MVCC (Multi-Version Concurrency Control): A concurrency control mechanism that maintains multiple versions of data simultaneously so that reads and writes do not block each other. Adopted by most modern RDBMSes including PostgreSQL, MySQL InnoDB, and Oracle.
VACUUM reclaims these dead tuples so that subsequent INSERTs can reuse the freed space. However, a regular VACUUM does not return space to the OS — it only marks it as reusable internally — so the file size itself remains unchanged. Tools like VACUUM FULL or pg_repack are needed to return space to the OS.
The practical impact of bloat is more serious than you might expect:
- Sequential scans must read all the useless pages too
- Indexes also grow inefficiently by retaining pointers to dead tuples
shared_bufferscache efficiency degrades
PostgreSQL 18 Asynchronous I/O (AIO) Architecture
Prior to PostgreSQL 18 (version 17 and below), I/O was handled synchronously: issue a read request → wait for completion → issue the next request. The higher the storage latency, the more inefficient this became — a problem that was especially pronounced with cloud network storage (EBS, Azure Managed Disk, GCP PD).
PG 18 supports three I/O modes via the io_method parameter:
| io_method | Behavior | Notes |
|---|---|---|
sync |
Legacy synchronous mode (same as PG 17 and below) | For backward compatibility |
worker |
Background I/O worker process queue-based | Default |
io_uring |
Direct use of Linux kernel ring buffer | Linux 5.1+, best performance |
worker mode works by having backend processes register read requests in a shared memory queue, which separate I/O worker processes handle asynchronously, returning results to a completion queue. Request submission and completion waiting overlap, increasing overall throughput.

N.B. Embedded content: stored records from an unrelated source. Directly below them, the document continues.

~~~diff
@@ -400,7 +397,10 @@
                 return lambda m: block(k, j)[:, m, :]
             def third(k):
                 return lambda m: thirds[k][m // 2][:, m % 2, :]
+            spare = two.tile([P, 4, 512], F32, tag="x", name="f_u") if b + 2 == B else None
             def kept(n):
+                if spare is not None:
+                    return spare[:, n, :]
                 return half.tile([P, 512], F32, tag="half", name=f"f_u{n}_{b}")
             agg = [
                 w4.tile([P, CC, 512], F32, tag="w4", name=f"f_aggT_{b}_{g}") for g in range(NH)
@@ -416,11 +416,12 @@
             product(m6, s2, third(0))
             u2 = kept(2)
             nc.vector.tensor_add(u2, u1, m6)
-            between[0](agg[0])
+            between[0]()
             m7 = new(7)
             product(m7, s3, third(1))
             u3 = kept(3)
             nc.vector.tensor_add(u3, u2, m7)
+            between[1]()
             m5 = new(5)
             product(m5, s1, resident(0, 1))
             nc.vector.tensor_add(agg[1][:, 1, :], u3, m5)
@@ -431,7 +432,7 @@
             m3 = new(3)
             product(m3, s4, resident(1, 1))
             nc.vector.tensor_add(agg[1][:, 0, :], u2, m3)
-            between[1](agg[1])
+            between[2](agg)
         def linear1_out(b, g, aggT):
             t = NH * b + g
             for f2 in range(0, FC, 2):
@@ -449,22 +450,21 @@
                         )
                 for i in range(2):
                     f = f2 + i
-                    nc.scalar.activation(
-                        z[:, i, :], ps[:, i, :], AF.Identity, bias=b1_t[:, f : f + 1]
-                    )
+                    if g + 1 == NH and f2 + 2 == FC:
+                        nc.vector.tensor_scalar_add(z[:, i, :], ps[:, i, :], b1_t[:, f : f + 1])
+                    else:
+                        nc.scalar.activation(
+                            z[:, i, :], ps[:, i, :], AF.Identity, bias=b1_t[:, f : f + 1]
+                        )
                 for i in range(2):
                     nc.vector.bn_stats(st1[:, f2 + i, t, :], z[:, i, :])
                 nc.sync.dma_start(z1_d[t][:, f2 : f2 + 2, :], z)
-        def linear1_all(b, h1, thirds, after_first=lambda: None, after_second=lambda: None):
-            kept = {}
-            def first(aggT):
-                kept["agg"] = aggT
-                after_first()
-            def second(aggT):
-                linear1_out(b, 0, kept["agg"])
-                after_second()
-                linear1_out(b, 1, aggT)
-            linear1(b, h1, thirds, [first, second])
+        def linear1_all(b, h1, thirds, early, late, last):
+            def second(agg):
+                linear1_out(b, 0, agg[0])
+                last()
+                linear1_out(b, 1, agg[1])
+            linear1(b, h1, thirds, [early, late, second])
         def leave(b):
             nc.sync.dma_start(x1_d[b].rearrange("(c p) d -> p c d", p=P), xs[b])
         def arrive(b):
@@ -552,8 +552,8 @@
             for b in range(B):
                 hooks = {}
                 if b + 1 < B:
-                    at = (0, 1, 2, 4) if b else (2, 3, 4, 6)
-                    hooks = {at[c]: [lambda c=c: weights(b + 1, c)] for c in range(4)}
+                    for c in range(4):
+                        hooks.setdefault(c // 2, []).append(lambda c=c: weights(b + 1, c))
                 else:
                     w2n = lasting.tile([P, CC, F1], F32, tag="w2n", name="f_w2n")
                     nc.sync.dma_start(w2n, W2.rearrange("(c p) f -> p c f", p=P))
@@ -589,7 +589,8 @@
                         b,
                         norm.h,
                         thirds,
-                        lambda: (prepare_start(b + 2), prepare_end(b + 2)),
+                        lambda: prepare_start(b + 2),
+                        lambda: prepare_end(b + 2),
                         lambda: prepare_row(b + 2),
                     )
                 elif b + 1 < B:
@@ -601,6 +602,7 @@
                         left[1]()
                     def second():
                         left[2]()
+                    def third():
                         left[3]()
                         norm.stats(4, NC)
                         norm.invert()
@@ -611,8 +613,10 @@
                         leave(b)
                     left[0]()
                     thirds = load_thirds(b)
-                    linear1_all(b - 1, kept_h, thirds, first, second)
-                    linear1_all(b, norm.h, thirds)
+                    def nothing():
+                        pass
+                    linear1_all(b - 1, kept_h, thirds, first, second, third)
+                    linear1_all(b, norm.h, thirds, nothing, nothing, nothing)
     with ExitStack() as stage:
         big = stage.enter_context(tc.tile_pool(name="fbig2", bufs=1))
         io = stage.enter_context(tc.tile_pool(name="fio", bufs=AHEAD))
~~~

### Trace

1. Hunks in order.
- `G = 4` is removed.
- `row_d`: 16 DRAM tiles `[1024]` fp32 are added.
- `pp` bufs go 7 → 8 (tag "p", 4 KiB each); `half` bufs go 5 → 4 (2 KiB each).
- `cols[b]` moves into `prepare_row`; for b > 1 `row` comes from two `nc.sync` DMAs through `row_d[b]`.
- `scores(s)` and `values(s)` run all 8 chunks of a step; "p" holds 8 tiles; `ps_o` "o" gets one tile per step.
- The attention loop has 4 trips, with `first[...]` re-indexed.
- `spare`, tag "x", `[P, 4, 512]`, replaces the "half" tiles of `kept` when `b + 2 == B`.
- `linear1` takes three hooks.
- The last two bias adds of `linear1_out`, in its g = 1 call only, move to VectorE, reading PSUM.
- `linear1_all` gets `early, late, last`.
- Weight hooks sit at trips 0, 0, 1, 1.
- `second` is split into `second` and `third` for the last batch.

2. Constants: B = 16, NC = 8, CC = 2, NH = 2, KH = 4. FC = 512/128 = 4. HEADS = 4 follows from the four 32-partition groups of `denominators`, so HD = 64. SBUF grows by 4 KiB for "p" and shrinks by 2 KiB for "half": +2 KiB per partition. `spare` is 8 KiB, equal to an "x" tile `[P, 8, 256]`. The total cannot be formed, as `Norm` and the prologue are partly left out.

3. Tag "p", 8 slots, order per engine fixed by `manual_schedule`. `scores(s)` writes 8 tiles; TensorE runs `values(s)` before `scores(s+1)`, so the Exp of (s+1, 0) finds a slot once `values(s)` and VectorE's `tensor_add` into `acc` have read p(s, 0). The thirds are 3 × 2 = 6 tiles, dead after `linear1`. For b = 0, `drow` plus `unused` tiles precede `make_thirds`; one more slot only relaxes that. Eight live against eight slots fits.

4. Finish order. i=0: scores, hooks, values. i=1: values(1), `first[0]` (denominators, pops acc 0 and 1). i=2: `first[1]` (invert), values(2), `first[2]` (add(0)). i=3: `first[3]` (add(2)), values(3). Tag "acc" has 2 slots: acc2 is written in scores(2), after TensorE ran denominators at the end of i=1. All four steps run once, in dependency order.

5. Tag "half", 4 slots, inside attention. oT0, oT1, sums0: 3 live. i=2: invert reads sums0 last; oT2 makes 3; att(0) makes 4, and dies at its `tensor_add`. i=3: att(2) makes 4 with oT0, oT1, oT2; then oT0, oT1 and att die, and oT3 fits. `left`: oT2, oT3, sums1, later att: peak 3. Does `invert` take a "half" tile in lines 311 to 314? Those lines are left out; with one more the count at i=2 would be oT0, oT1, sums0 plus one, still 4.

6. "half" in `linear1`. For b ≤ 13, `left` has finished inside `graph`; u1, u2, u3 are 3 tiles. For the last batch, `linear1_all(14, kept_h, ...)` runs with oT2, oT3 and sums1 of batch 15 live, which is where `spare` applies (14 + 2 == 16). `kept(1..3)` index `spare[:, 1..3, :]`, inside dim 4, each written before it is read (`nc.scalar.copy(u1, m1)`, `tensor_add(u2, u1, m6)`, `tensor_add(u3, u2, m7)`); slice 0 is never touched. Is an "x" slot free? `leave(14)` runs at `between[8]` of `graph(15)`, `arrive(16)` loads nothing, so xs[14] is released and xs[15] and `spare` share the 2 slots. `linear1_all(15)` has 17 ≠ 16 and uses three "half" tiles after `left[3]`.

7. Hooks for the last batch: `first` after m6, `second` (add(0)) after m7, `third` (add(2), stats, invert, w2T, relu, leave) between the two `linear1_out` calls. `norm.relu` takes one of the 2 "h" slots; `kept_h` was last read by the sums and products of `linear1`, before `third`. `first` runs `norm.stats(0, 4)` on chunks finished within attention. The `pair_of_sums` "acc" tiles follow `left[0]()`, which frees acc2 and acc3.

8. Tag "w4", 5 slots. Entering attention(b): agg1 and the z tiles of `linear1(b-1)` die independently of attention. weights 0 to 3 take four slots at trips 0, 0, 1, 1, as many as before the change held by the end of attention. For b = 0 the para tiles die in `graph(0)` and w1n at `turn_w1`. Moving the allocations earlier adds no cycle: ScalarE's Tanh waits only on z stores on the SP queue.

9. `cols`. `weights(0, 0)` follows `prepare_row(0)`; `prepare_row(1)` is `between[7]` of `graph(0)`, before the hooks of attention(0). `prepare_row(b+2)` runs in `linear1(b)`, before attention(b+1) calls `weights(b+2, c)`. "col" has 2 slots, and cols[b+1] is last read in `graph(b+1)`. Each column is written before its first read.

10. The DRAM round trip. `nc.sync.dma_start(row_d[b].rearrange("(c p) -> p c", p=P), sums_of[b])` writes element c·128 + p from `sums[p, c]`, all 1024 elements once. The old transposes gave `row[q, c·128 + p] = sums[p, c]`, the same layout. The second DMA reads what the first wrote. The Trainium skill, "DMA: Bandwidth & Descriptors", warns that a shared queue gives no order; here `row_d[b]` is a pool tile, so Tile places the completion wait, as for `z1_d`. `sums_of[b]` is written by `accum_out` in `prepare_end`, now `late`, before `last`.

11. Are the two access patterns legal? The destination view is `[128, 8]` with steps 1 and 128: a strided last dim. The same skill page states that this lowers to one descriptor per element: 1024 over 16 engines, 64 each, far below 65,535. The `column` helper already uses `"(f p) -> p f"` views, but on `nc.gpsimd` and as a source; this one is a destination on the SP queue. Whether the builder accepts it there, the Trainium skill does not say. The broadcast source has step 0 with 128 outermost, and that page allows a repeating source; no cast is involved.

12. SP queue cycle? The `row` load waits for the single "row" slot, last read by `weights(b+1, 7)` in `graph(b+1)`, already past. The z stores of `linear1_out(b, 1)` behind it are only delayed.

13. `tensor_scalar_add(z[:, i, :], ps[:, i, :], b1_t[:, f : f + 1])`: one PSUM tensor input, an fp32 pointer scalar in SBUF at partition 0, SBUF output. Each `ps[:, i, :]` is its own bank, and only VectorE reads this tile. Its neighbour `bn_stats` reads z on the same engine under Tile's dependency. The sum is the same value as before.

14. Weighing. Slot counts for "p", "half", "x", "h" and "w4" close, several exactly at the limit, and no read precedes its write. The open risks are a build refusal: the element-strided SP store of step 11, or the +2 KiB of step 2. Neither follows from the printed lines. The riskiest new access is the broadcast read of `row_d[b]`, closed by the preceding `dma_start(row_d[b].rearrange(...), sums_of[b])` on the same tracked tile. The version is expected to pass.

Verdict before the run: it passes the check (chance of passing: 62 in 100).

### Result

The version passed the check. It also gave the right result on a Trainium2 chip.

io_uring mode goes a step further — there are no worker processes at all; PostgreSQL and the Linux kernel share a ring buffer (a memory region shared between kernel and user space) directly. This architecture significantly reduces the number of kernel-mode ↔ user-mode transitions (context switches), yielding better performance than worker mode on NVMe SSDs and cloud storage.
io_uring: A high-performance asynchronous I/O interface introduced in Linux 5.1. By sharing a ring buffer between the kernel and user space, it reduces the number of system calls themselves. However, seccomp (security filter based on an allowed list of system calls) or AppArmor (access control framework) policies in container environments may block io_uring syscalls, so prior verification is required in containerized environments.
In PG 18, the default value of effective_io_concurrency has also been raised from 1 to 16. This value controls the number of parallel read requests that can be queued simultaneously in worker/io_uring mode, and affects all asynchronous I/O operations including VACUUM.
How AIO Works Within VACUUM
With the legacy synchronous approach, VACUUM scanned an entire table by reading one heap page → waiting for completion → reading the next page → waiting for completion.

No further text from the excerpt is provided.